Zwei zum Zweiten

Am 2. Advent gingen die Basketballer des SC Potsdam zum zweiten Mal in dieser Saison in der Bezirksliga Süd an den Start. Auf dem Programm standen die beiden Spiele gegen den Lokalrivalen und Gastgeber Kings&Queens 4 sowie den Tabellenführer WSG Fürstenwalde 2. Selbige starteten in den Spieltag, wobei sich die WSG klar mit 66:36 gegen K&Q durchsetzen konnte.

Der Sieger dieser Partie war dann auch der erste Gegner des SCP – mithin ein Team, gegen das man in den letzten Jahren trotz guter Leistung nicht gewinnen konnte. Auch diesmal gingen die Fürstenwalder wieder in Führung und legten ein 16:10 nach dem ersten Viertel vor. Business as usual? Mitnichten!  Potsdam blieb im Spiel und kam zur Halbzeit bereits bis auf einen Punkt heran (22:23). Mit kontinuierlich steigender Punkteausbeute führte der SC Potsdam dann nach dem dritten Viertel mit 40:36. Daraus entwickelte sich ein hochspannender und sehenswerter finaler Spielabschnitt. Fürstenwalde ging direkt mit Druck ans Werk und wieder in Führung, Potsdam schlug mit zwei Drei-Punkte-Spielen zurück. Das Aufeinandertreffen wogte hin und her, bis sich eine knappe Minute vor Schluss durch Freiwürfe und den einzigen Potsdamer Dreier eine Acht-Punkte-Führung ergab. Das sollte aber nicht das Ende sein. Denn die erfahrenen und abgezockten Reifenstädter konterten wieder schnell und eiskalt. Sekunden vor dem Abpfiff wurde ihr bester Werfer dann auch noch beim Dreier gefoult, wodurch sich für die WSG an der Freiwurflinie die Chance auf den Ausgleich und die Verlängerung ergab. Doch nur der zweite Freiwurf saß. Der dritte musste somit an den Ring geworfen werden, um über einen Offensiv-Rebound noch einen Wurf generieren zu können. Das misslang, sodass ein hochumjubelter 65:63-Sieg für Potsdam zu Buche stand.

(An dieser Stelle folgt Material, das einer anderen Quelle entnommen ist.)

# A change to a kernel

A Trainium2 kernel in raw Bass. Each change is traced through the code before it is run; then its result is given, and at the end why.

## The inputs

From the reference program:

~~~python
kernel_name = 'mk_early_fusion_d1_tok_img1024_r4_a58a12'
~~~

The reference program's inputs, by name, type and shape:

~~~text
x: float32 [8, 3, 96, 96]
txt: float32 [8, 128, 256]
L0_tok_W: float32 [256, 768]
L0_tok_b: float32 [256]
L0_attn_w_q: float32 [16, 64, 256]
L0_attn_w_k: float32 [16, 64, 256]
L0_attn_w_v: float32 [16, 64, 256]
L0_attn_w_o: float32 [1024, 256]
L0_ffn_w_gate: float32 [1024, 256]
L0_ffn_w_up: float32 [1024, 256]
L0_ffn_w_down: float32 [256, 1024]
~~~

Nach diesem emotionalen Highlight hieß es „Runterfahren“ und sich auf das zweite Spiel gegen die Legenden der Kings&Queens zu konzentrieren. Die Coaches entschieden sich daher, mit der zweiten Garde zu starten. Demzufolge gestaltete sich der Beginn etwas zäh, ein mageres 8:6 stand nach dem ersten Viertel auf der Anzeigetafel. Im zweiten Viertel fand der SCP besser ins Spiel und konnte mit 26:18 in die Halbzeit gehen. Insofern wollte das Team im 3. Viertel sofort für klare Verhältnisse sorgen. Der Plan schien anfangs aufzugehen. Doch mit zunehmender Spieldauer schrumpfte das 10-Punkte-Polster. Defensiv bekam man keinen Zugriff mehr auf die Legenden, die nun auch hochprozentig trafen. Zwar ließ auch die offensive Schlagkraft des SC Potsdam nicht nach, der Krimi wurde jedoch elf Sekunden vor Schluss durch einen Dreier der Legenden eingeläutet. Dieser war nämlich gleichbedeutend mit dem 59:59-Ausgleich. In der Auszeit wurde ein entsprechendes Play besprochen, das erst im zweiten Anlauf zur Umsetzung kam. Der Drive konnte nur mit einem Foul gestoppt werden und brachte den SCP an die Freiwurflinie. Der zweite Wurf saß und es stand mit 1,1 Sekunden auf der Uhr 60:59 für SCP-Basketballer. Auszeit Kings&Queens, Konfusion beim SCP danach auf dem Spielfeld – zum Glück konnte der sechste Mann (!) rechtzeitig vor Ballübergabe vom Feld sprinten, sodass der Pfiff und das logische technische Foul ausblieben. Der letzte Einwurf blieb dann an der Verteidigung hängen, der Sieg war gerettet.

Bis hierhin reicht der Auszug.